It’s my 47th birthday. I had “me” plans to go for a quiet trail run, get a pedicure, attend a movie theatre all by myself. Then my daughter woke up with a burning fever. Change of plans.
Change. That sums up my 47 years on this earth. I changed homes and cities seven times before I’d finished high school, seven more times since then. I changed careers in my 30s. I changed one failing marriage for a marriage that works. I changed small things like my hair colour. And I changed big things like my beliefs about God and Faith…although, those changes were minor in the greater scheme of what really matters: love and compassion, and leaving this world better than you find it regardless of what the next life holds.
We all know what it’s like to change plans, sometimes by choice, most times by circumstance. Anyone who has done an ultra race knows that change is inevitable and often a challenge. So, how do we handle change well? Below are some tips for navigating change that will not only make it more manageable, but will also make who you are better for how well you handle it:
When Life Throws You a Curve Ball
Do the opposite of what you’re feeling.
What does that even mean? Well, if you’re an introvert, you’ll want to turtle. If you’re an extrovert, you’ll want to express. Do the opposite. Why? Because managing change well means being intentional, not reactive. Don’t do what you’ve always done. Do what works. Hiding from change doesn’t work. Verbally vomiting doesn’t work either. Avoid doing what you feel like doing and think about what you need to do.
Embrace what you can’t control.
When plans change, our tendency is to fight them – either by withdrawing (passive resistance) or by confronting (active resistance). Fighting change is like trying to stop the tide from turning. Change is inevitable and often necessary. Change can also be good: it means new opportunities, new chances, new growth. When plans change, look at them and say – “Good can come from this.” Accept that, believe it. Embrace it. How we feel about change makes it so.
Feel, without giving the feelings control.

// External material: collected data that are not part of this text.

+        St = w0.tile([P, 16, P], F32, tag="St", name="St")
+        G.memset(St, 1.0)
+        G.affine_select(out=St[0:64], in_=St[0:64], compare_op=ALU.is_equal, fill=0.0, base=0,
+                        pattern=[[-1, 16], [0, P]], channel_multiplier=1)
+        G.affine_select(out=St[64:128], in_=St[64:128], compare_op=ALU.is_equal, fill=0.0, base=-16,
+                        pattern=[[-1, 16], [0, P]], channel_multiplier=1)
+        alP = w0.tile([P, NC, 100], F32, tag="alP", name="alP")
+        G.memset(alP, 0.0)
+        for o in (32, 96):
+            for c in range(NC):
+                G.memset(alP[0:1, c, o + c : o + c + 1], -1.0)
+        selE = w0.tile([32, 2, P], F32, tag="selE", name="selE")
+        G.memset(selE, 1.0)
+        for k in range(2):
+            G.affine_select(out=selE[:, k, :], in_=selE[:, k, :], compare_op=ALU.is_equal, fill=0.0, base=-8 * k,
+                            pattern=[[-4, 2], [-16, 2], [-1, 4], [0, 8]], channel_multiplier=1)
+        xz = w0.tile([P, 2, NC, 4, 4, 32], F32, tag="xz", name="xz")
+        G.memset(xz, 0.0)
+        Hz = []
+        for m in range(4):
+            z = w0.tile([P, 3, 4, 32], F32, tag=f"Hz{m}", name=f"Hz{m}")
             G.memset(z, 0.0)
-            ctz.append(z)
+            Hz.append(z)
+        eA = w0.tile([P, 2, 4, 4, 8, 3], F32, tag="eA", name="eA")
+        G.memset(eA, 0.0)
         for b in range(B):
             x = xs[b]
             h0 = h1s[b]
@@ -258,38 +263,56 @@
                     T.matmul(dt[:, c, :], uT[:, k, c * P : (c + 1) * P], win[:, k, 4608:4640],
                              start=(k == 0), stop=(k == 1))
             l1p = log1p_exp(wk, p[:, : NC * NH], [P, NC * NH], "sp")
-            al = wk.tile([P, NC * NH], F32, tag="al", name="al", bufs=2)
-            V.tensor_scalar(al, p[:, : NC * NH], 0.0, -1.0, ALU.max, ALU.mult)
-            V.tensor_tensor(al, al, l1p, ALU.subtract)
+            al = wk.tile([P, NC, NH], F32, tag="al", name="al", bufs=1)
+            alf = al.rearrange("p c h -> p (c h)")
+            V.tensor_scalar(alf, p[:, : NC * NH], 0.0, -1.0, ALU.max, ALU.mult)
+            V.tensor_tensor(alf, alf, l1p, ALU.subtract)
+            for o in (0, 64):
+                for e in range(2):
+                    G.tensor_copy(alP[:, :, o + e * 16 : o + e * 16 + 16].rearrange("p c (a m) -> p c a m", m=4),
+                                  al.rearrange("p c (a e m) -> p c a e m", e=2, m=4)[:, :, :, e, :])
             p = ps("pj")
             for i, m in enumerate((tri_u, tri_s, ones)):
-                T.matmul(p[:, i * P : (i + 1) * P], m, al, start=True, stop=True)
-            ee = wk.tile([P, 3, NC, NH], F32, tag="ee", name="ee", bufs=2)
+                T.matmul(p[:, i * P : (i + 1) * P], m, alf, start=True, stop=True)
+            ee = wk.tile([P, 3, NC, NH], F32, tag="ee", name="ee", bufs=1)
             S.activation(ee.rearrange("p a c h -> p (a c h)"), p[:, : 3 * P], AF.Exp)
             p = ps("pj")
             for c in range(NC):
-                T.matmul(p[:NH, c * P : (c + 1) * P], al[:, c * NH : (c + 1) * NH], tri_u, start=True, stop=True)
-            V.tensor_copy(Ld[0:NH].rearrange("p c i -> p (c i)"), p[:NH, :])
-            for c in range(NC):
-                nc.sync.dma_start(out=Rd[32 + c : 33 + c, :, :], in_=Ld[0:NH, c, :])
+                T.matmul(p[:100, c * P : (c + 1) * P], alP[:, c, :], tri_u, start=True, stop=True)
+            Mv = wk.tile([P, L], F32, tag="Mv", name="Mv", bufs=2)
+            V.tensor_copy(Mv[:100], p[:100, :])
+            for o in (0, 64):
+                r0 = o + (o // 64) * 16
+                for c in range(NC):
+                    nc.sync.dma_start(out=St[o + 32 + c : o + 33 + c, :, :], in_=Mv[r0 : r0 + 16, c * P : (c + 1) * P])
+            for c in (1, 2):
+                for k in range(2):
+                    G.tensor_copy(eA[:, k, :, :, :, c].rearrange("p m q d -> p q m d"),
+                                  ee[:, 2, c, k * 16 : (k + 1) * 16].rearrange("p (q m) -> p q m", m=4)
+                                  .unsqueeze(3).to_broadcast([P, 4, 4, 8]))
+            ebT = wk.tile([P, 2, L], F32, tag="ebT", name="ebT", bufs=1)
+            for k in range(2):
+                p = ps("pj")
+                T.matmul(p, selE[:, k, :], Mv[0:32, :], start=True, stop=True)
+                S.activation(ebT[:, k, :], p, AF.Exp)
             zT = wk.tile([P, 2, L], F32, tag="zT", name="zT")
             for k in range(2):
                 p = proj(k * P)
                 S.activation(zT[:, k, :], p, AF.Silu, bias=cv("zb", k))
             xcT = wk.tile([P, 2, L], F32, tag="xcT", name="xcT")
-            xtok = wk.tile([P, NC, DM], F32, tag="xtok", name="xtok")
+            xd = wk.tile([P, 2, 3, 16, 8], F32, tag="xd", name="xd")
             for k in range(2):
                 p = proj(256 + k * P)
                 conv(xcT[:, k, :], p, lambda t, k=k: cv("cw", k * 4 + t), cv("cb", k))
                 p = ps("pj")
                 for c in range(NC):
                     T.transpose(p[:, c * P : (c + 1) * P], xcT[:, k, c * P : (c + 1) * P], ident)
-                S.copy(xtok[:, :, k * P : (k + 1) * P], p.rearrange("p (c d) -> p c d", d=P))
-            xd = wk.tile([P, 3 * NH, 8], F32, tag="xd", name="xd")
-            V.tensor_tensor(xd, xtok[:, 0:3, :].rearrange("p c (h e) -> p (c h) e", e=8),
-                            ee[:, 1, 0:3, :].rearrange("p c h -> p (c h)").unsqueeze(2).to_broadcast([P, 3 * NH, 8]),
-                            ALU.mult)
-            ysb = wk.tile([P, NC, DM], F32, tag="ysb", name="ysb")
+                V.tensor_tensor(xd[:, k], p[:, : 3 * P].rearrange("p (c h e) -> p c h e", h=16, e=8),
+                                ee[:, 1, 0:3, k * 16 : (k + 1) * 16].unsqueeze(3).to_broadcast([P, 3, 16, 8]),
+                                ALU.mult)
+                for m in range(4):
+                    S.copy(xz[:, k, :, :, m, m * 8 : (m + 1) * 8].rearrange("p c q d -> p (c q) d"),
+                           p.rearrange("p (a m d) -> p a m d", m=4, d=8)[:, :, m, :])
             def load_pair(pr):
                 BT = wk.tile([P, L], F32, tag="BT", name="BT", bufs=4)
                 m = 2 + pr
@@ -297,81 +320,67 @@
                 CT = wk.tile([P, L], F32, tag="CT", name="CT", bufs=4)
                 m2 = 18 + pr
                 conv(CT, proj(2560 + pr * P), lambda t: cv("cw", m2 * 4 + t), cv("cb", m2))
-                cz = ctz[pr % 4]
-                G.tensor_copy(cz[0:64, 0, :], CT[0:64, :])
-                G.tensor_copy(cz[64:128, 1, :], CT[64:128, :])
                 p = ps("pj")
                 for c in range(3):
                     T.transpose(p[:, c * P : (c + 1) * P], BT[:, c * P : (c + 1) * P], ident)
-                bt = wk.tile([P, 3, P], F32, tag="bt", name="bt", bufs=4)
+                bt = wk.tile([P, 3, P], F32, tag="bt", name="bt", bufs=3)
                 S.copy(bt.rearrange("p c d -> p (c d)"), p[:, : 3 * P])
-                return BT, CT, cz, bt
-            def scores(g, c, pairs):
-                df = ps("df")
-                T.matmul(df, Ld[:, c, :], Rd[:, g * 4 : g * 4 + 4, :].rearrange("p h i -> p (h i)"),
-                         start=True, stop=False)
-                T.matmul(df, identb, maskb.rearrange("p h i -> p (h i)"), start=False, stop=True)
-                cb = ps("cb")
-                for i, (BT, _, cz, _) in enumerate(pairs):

We are designed to feel, so give yourself permission to feel all the things, with a caveat: You can feel without being controlled by the feelings. I have crewed for a lot of athletes who were in the pain cave. I’ve been there too. When there’s suffering – physically, mentally, emotionally – some believe that they can’t help lashing out or losing it. They’re hurting, they can’t think straight! I’ve witnessed just as many accept what’s happening to them and never change how they behave. They’re feeling the pain without letting the pain control them. A rare few who have learned the power of mental strength actually show humour and kindness while in a place of great suffering. Change is the same, because most change involves suffering to varying degrees. No change – even good change – is easy. Be okay with how it makes you feel, knowing that you still decide what you do with those feelings.
Find good support.
This sounds cliche but it’s a little more complicated than you think, and most people navigating change don’t do this well. Generally, we reach out to those who will tell us what we want to hear. This is a tactical error, making you feel temporary relief without improving your situation in any way. An ultra runner recently commented that they observed more DNFs in a tough race if a racer had no crew than with a crew. In her assessment, the ability of someone outside the athlete to tell them that they were fine and needed to keep going was often the impetus to continue on and ultimately finish. That’s good support. When you’re working through change and it’s ugly, you need someone to get you through it, period. Good support is tough love in action, ready to say the things you might not want to hear, that will help you manœuvre through change with grace and dignity. They will call you out when you act badly. They will not let you get into a pity party. They’re good support.
It has taken me many years of living and taking risks, trying new things, running, injuring, making friends, losing friends, experiencing triumphs, facing setbacks… 47 years … to learn that if I had applied the four above strategies sooner than later, the changes would have still happened, the circumstances would have been the same, but I would have enjoyed the journey more. Now, the minute I see change on the horizon and I feel my stomach clench, I pause. I think. I am still until I am certain of the next step, no matter how uncertain the future. I have learned the positive power of change. Plans change. Be a positive participant. It’s your story.